Finita la crisi finanziaria ora il pericolo è la regolazione moralistica

 

Di Carlo Pelanda (25-3-2008)

 

 

Il mercato globale ha ricevuto due messaggi: (a) la crisi finanziaria, intesa come rischio di insolvenza di grandi istituti, è finita perché la Fed, ed il sistema delle Banche centrali, ha dimostrato di voler e poter salvarli a qualsiasi costo; (b) il dollaro non verrà lasciato cadere oltre una data soglia e quindi l’inflazione, ed il prezzo del petrolio, non potranno schizzare troppo in alto. Il mercato ha ripreso ottimismo perché ha visto che ci sono ancora un salvatore di ultima istanza ed una moneta di riferimento. Significa che, qualunque sia l’entità residua della crisi, il sistema terrà. Ma, passata questa ondata, all’orizzonte se ne vede un’altra: lo tsunami moralistico.       

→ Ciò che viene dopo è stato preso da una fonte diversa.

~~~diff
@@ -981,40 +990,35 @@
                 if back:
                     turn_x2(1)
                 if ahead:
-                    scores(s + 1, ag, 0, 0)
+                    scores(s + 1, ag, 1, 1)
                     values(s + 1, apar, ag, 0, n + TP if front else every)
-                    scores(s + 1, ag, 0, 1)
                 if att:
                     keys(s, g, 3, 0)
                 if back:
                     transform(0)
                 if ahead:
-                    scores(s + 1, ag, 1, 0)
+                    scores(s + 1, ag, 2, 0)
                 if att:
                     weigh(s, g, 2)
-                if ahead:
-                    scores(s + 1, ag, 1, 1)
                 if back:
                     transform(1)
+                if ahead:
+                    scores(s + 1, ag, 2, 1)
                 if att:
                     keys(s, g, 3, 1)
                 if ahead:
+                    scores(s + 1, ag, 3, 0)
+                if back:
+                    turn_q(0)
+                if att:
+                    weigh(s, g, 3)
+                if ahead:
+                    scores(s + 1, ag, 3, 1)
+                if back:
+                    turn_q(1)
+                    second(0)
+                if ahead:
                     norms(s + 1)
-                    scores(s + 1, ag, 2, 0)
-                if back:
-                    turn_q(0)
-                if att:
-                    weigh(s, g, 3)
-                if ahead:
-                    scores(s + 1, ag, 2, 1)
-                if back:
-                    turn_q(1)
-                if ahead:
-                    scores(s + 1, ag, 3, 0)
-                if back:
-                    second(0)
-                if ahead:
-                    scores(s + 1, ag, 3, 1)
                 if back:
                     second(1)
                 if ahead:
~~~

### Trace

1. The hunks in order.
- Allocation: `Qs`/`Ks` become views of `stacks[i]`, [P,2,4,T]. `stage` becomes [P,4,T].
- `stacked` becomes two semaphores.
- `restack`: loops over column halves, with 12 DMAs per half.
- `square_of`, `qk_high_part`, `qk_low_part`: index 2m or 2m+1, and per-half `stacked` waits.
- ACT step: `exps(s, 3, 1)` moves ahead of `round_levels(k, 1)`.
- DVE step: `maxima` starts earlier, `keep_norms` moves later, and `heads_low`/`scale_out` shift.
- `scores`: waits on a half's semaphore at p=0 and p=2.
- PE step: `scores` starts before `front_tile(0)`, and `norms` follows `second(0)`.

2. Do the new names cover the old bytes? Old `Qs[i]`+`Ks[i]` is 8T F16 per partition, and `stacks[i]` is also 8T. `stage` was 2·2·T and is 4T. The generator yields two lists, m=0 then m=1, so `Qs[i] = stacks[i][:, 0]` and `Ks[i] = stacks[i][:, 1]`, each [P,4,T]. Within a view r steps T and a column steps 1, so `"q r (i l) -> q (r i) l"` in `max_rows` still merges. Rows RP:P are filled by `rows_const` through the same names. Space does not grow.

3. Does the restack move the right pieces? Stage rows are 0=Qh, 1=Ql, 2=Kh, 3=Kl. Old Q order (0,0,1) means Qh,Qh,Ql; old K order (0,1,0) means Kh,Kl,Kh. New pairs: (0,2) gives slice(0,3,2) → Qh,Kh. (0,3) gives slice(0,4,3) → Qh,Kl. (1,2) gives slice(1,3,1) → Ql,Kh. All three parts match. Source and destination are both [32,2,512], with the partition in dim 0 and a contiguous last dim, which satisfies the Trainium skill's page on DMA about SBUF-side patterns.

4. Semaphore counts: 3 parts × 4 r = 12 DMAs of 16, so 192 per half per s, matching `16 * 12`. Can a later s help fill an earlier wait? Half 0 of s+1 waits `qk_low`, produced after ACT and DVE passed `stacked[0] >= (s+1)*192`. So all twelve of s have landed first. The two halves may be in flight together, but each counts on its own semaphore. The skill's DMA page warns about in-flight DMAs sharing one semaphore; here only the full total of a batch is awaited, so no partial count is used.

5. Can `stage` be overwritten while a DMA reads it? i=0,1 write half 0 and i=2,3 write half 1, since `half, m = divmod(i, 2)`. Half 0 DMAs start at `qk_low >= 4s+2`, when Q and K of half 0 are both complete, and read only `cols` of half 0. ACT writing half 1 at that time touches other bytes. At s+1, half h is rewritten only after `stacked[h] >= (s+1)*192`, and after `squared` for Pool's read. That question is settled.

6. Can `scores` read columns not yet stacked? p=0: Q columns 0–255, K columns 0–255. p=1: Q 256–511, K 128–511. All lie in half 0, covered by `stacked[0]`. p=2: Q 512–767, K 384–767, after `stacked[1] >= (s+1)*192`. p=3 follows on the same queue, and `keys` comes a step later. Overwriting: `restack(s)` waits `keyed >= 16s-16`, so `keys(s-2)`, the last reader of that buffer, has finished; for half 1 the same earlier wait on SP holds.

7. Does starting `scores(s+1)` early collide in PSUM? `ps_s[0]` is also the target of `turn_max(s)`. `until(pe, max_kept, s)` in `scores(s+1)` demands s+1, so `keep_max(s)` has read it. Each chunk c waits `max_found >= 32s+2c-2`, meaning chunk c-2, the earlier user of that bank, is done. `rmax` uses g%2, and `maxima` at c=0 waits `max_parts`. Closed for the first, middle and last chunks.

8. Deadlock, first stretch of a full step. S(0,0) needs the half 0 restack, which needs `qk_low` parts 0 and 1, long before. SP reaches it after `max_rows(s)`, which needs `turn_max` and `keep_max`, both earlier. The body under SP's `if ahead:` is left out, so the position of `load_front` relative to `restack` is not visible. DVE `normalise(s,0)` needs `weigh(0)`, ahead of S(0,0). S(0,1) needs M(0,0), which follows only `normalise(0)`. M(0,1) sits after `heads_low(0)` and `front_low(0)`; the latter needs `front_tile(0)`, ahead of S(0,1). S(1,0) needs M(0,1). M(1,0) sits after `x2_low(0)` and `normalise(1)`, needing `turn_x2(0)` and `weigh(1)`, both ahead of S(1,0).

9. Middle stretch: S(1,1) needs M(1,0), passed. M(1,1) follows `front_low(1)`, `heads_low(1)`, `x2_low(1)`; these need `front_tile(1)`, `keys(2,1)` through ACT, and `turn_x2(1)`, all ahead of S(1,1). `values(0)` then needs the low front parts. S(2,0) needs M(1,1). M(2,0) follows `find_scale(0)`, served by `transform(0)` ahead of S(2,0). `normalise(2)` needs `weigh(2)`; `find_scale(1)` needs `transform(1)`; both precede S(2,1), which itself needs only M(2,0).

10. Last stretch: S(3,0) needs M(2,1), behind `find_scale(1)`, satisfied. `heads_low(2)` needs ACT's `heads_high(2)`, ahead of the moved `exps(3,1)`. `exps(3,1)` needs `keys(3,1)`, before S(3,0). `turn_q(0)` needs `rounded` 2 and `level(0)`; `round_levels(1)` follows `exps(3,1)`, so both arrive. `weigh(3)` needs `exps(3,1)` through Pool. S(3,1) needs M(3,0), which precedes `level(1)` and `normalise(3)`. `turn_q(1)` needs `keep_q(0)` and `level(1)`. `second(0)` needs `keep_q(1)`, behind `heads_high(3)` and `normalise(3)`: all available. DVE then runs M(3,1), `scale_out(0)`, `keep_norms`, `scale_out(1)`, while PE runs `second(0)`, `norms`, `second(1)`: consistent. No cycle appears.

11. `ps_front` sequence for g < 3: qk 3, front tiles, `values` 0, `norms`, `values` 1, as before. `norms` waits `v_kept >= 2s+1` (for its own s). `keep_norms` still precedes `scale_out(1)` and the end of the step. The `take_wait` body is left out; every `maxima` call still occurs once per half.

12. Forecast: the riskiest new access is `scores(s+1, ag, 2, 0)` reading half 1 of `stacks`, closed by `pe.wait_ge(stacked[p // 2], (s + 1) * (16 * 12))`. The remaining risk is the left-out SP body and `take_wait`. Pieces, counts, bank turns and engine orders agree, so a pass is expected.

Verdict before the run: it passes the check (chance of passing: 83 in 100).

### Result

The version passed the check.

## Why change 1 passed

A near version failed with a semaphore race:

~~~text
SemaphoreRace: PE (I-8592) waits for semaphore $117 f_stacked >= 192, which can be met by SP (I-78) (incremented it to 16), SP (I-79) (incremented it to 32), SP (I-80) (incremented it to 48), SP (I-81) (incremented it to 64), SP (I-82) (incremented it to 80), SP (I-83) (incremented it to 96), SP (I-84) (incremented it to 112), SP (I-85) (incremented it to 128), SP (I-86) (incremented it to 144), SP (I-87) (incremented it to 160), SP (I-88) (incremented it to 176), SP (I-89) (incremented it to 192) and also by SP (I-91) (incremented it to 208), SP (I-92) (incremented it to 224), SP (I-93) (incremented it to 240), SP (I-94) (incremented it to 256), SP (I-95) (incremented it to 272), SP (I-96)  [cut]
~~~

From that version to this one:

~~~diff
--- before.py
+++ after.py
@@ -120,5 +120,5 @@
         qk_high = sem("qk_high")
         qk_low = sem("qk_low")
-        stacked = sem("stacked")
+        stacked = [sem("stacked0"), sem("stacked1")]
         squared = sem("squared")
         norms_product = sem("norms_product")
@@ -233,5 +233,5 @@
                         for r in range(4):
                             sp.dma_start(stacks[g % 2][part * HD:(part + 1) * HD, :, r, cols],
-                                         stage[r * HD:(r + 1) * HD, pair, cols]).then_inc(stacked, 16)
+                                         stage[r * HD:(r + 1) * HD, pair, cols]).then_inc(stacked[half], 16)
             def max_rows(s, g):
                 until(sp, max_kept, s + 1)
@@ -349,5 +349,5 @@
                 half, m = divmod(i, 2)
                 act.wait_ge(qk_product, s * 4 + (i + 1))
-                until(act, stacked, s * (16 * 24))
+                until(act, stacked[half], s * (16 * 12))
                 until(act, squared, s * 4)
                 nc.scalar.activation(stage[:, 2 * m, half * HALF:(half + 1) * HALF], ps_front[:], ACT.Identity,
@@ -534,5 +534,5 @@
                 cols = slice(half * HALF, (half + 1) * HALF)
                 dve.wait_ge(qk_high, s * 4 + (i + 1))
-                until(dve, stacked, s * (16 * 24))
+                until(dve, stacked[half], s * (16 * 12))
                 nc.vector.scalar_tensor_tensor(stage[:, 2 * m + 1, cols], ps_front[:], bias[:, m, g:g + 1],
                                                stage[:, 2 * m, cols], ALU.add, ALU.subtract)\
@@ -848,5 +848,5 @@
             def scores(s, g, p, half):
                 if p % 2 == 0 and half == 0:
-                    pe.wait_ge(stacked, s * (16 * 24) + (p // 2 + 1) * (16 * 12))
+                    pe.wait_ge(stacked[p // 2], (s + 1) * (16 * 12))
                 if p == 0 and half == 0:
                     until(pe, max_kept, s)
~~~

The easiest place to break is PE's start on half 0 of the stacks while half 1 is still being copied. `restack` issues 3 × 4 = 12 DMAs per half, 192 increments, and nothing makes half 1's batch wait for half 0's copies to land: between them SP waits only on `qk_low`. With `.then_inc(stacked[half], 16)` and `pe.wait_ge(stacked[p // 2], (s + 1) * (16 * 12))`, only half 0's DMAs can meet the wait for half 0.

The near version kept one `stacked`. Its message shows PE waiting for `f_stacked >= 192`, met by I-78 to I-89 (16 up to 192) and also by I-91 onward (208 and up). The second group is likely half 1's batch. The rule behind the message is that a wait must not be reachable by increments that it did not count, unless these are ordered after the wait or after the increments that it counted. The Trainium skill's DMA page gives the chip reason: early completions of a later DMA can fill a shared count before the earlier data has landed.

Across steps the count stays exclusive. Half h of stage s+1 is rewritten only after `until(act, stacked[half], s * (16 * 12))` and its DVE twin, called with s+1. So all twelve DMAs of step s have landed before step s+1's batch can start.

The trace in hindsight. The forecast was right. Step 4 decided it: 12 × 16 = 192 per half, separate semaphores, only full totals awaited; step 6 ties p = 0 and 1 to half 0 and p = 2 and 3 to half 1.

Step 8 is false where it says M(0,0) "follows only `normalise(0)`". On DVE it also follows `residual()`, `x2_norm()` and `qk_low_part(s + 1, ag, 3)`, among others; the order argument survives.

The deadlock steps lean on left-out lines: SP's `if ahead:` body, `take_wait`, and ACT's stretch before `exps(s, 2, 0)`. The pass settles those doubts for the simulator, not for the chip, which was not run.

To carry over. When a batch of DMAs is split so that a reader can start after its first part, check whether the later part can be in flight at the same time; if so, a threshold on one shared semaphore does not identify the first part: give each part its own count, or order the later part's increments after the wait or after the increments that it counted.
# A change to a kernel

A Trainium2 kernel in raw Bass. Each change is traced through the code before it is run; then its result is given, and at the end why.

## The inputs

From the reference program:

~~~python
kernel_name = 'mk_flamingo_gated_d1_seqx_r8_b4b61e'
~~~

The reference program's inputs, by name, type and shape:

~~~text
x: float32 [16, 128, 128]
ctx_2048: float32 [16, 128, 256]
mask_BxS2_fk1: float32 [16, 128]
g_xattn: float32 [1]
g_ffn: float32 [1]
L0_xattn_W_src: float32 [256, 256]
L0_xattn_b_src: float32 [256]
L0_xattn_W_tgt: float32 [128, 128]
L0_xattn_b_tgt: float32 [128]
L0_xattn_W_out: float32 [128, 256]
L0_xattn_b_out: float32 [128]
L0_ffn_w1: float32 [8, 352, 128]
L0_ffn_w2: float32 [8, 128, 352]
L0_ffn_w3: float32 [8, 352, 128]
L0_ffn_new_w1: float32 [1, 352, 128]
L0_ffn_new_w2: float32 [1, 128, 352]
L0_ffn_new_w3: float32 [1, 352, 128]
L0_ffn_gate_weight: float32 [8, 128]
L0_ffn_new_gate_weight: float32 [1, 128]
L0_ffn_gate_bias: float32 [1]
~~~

Una crisi piuttosto banale di un trilione di dollari di buco temporaneo - che alla fine non sarà più di 200 miliardi reali, un’inezia nel sistema complessivo -   è stata amplificata oltre misura perché il salvatore di ultima istanza è stato per mesi, dal febbraio 2007, nel dubbio se salvare o moralizzare, tentando da luglio a novembre di moralizzare mentre salvava, solo recentemente decidendo (Bernanke e Trichet) la linea giusta: prima si salva e poi si moralizza. In altre parole, la crisi di fiducia finanziaria è stata creata da un ritardo di intervento da parte delle Banche centrali nel rassicurare il mercato che qualsiasi buco sarebbe stato coperto. Ora lo hanno fatto. Ma resta l’annuncio della moralizzazione da intendersi come requisito di ridurre gli azzardi. Un po’ di regolazione sarà necessaria per dissuadere gli eccessi del passato, per esempio limiti alle leve. Ed il mercato la sta già scontando come cambiamento del modello di business bancario che ne ridurrà i profitti ed i valori azionari e per un certo tempo la liquidità erogata. Niente di tragico. Ma se sarà troppa indurrà una depressione finanziaria globale facendo mancare il capitale alle iniziative dove la presa di rischio è notevole. Il rischio, infatti, non è calcolabile veramente, ma solo convenzionalmente. Pertanto se la regola ne richiederà la precisazione “quadrata”, per la sua trasferibilità, allora i prestatori non potranno fare altro che ridurne il grado fino a quasi zero, mandando in deflazione il sistema. Se il capitale viene imbrigliato perde produttività. Per dargliela bisogna lasciarlo libero accettando l’azzardo, bolle e sbolle. Pertanto la giusta regolazione è dinamica, crisi e riparazioni continue, e non statica: abolizione del rischio per evitare la crisi. Questa rubrica non pensa che i regolatori faranno tale errore. Ma i loro tentennamenti l’anno scorso e l’alluvione dei moralisti sui media consigliano di vigilare.